Как раз принесли пробу. Капитан попробовал похлебку, кашу со шкварками. Одобрил. Покатал в пальцах мякиш, понюхал, посмотрел на тянувшегося артельщика Скворцова, сына деревенского торговца, соображая что-то. Артельщик смотрел уверенно, как всегда. Проглядел хлебную ведомость, сам приложил на счетах, справился у себя в пометках и сказал медленно: – Та-к-с…
Все стояли навытяжке, только писарь Костюшка лихо скрипел пером. Капитан все о чем-то думал – не уходил. Думал он, проверяя себя: все ли он досмотрел, в расстройстве. А Федосеич решил по-своему: «расстроился из-за бабенки, та-кой… плюнули бы, ваше высокоблагородие!»
Допросив каптенармуса, выветрена ли обмундировка, и сколько какого «срока» в цейгаузе, сделав распоряжение на доклад старшего лагерной команды о разбивке роты, Бураев закурил и дал папироску фельдфебелю, как всегда. Федосеич принял ее почтительно, двумя пальцами, большим и мизинцем, и положил на край столика. Ротный взглянул на его серьезное, мудрое лицо с ясным открытым взглядом, как у отца, и вспомнил отца-полковника и его яблочные сады, куда все собирался съездить, – и не один, – показать, как они цветут… «Съездить и посоветоваться? Да о чем же теперь советоваться!..» – спросил и ответил капитан. Передернул плечем от нетерпения, вспомнив, что завтра еще парад, а после завтра полк в лагеря уходит, и предпринять ничего нельзя. Но сейчас же и овладел собой, взглянул на часы и велел прекратить занятия.
«Подать рапорт… по экстренным обстоятельствам, на несколько дней в Москву?» – пробежало в нем искушение. Но он тут же и подавил его: в такое время роту нельзя оставить.
«Но что же сделать… убить?…» – задыхаясь, подумал он. Как раз через роту шел заведующий оружием, за которым несли наганы.
«Сразу все кончить, смыть эту грязь…»
И заманчивая, и утоляющая жгучую боль картина, как это будет, представлявшаяся ему все утро, встала опять в глазах.
– Идем, Степочка?… – встретил его поджидавший у выхода из роты Шелеметов с подпоручиком Куликом. – Вот, Куличок оросится от вечерних, приехала мамаша.
– Так точно.

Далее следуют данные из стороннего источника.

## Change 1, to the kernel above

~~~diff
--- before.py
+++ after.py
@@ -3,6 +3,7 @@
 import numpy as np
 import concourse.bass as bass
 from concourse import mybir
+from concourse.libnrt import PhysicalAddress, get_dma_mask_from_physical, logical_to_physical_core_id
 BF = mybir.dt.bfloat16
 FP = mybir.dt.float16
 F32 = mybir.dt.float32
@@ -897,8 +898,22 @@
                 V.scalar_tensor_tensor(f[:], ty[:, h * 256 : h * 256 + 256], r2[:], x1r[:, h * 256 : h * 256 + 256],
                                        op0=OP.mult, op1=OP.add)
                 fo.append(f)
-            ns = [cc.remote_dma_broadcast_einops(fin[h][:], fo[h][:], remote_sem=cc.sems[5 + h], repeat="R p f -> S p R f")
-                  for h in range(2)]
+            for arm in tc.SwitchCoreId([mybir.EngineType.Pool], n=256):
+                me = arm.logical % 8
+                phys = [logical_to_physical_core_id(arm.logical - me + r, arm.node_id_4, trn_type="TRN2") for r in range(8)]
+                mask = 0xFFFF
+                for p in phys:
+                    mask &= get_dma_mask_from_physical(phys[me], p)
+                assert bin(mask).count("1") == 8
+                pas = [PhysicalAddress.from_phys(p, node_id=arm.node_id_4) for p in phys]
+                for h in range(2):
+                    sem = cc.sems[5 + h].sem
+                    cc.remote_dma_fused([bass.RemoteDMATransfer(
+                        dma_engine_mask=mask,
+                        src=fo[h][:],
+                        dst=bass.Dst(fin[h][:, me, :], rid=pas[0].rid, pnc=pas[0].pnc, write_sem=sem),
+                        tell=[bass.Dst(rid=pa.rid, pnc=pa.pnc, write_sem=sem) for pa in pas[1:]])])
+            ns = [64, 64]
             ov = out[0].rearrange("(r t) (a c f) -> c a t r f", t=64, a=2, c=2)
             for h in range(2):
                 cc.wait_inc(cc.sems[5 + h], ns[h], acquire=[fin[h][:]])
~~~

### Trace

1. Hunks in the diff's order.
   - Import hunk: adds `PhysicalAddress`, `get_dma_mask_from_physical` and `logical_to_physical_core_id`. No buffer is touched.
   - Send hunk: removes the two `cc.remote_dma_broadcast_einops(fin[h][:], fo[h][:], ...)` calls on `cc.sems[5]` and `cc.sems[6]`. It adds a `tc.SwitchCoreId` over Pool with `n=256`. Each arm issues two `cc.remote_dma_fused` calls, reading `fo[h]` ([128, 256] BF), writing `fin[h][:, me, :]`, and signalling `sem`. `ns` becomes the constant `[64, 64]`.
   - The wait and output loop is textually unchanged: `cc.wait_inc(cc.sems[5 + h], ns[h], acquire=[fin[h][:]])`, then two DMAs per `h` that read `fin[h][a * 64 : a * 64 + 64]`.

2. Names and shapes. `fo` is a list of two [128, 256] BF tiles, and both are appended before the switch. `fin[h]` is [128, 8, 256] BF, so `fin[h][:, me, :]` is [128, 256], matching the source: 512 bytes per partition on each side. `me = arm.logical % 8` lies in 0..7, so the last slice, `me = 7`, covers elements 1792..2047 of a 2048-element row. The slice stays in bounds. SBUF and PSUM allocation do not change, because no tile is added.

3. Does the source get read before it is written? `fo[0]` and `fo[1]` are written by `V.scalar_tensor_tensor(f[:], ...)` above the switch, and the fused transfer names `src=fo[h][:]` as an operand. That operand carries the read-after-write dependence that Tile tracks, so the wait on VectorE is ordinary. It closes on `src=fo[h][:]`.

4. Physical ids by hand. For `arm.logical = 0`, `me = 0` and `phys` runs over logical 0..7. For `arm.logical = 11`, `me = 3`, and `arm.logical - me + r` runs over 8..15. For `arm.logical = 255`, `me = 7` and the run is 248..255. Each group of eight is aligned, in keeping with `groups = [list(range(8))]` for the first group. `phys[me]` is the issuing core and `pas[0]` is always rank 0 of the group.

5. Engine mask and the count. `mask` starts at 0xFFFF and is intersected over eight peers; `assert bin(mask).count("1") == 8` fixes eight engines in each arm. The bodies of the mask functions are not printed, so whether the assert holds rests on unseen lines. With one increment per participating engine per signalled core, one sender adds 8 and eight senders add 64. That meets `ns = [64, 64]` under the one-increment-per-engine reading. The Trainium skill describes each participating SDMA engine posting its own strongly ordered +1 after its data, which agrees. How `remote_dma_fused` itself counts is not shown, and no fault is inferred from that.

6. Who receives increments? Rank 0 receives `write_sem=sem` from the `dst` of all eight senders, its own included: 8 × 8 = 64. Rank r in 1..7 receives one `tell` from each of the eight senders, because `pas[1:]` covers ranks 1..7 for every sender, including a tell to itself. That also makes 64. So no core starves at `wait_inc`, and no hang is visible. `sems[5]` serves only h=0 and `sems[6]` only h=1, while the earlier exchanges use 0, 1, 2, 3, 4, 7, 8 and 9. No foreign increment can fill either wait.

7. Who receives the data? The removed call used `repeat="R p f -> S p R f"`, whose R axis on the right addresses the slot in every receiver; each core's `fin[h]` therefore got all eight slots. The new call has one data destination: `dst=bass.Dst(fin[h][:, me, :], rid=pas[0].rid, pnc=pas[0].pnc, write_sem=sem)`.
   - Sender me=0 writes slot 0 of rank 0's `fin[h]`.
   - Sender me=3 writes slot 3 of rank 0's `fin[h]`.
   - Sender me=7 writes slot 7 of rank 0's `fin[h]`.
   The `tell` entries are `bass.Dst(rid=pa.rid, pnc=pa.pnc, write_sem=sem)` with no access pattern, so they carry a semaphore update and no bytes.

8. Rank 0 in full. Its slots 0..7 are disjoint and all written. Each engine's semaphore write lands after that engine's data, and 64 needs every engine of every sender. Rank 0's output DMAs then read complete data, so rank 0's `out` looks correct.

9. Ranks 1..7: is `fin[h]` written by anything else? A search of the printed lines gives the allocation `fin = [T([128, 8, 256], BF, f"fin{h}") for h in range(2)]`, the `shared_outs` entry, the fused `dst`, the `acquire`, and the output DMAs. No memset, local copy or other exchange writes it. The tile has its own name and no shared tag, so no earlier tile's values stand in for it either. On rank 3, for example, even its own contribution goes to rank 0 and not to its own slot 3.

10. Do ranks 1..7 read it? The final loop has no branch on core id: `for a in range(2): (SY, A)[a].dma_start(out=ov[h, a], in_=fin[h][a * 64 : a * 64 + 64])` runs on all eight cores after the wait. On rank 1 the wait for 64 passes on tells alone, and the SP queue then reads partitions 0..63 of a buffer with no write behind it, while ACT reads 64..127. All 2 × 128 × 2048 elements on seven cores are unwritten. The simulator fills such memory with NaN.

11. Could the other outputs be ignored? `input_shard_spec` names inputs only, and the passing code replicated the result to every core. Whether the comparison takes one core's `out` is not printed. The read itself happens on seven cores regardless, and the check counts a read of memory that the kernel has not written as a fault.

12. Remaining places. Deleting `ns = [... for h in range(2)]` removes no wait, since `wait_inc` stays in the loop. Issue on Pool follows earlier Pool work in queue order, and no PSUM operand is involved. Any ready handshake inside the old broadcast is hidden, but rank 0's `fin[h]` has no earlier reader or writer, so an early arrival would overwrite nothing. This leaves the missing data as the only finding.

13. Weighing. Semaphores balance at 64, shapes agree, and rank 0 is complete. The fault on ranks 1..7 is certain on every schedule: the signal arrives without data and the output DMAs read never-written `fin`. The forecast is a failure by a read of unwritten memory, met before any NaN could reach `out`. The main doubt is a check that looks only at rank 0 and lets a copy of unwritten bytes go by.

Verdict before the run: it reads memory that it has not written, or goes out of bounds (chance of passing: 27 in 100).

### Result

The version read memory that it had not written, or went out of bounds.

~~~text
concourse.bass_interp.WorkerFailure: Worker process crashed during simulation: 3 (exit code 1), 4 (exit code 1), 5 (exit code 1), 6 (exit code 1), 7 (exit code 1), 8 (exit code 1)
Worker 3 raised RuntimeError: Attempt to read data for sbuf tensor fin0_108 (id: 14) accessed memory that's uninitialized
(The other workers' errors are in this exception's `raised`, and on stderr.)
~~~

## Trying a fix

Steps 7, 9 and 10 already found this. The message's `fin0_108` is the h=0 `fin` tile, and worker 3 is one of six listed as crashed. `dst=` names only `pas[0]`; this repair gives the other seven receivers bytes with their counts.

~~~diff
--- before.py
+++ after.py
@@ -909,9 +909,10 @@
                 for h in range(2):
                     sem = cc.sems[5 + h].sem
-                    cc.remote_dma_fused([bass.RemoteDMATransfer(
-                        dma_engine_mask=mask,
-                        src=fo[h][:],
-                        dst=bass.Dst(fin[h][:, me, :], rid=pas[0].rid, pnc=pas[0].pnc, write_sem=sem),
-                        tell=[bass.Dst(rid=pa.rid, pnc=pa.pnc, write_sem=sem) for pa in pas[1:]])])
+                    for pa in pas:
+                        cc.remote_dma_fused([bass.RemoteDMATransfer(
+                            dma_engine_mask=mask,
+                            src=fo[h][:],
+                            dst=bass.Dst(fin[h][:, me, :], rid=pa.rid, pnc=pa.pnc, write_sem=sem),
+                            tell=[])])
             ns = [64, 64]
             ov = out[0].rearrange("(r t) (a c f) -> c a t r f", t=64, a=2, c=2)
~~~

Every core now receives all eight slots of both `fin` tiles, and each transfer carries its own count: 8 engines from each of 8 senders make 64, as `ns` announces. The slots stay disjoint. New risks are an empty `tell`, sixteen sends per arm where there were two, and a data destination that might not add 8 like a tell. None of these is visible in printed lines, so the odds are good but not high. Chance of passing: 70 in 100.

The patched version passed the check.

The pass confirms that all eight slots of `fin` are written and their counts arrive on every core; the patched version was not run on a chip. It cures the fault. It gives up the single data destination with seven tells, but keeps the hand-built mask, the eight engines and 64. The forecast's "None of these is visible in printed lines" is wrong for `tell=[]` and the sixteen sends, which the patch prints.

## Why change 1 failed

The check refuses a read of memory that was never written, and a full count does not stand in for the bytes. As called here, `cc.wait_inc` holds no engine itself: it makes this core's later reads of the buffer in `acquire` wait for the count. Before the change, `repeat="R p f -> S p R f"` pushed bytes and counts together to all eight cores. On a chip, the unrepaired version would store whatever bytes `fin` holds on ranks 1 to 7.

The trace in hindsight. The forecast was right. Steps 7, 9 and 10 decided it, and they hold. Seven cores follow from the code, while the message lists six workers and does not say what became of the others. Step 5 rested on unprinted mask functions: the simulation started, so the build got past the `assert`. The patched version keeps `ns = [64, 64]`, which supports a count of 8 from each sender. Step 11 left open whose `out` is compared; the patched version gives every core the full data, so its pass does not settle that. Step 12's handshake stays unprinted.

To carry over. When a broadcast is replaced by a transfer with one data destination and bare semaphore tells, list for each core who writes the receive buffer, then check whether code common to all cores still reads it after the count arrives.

Разрешите, господин капитан?… – Вытянулся, краснея, подпоручик, не забывший еще училища.
– Ступайте, Куличок, Бог с вами. Перед мамашей пасую, – улыбнулся ротный. – Помните, парад завтра… ни мамаш, ни папаш!
– Так точно, господин капитан! – щелкнул весело каблучками подпоручик.
Бураев с Шелеметовым пошли в собрание, наверху.
– Совсем зеленый наш Куличок, – говорил Шелеметов, чувствуя, что у Степочки что-то «не тово», и примеряясь, как разговаривать. – Притащил абрикосовских громадную коробку, с ромом, и всю сожрали… взводных и Федосеича угощал! А тебе постеснялся предложить, здорово импонируешь! Помнишь, как я-то тебя стеснялся? А помнишь, под Ляояном… прикрыл ты меня шинелью, тут я тебя сразу и почувствовал!..
– Да, было время… – думая о своем, рассеянно отозвался ротный.
И подумал, смотря на круглое, белобрысое, «бабье» лицо поручика: «славный Шелеметка… и этот не изменит, с ним бы поговорить?» И, как часто бывало с ним, решил неожиданно – налетом:
– Зайди-ка ко мне часа в два, перед занятиями… А сейчас –
Выпьем дружною семьею
За былые времена!
– За былы-е времена-а!.. – запел Шелеметов, когда-то мечтавший стать кавалеристом, –
Завтра, утренней порою,
Пробужденные трубою,
Станем бодро в стремена!
Они поднимались по широкой каменной лестнице, с косыми, истертыми ступенями. Прижимаясь к стенке, попадались навстречу солдаты с котелками; обгоняли сторонкой, нарушая устав, артельщики с лотками «воробьев» – дымившихся аппетитно комков говядины, жилисто-синеватой, как раз по зубам солдатским; тащили в мешках душистые калабушки хлеба. Остро пахло солдатским варевом – лавровым листом и перцем. Попавшийся полковой адъютант поручик Зиммель, кудрявый и румяный, которого солдаты называли «Зина» за девочкино лицо, сообщил секретно, что пришел проект нового полевого устава, и командир назначил комиссию из батальонных и по ротному с батальона, включил и его, лихого командира 3-й роты, в приказе будет.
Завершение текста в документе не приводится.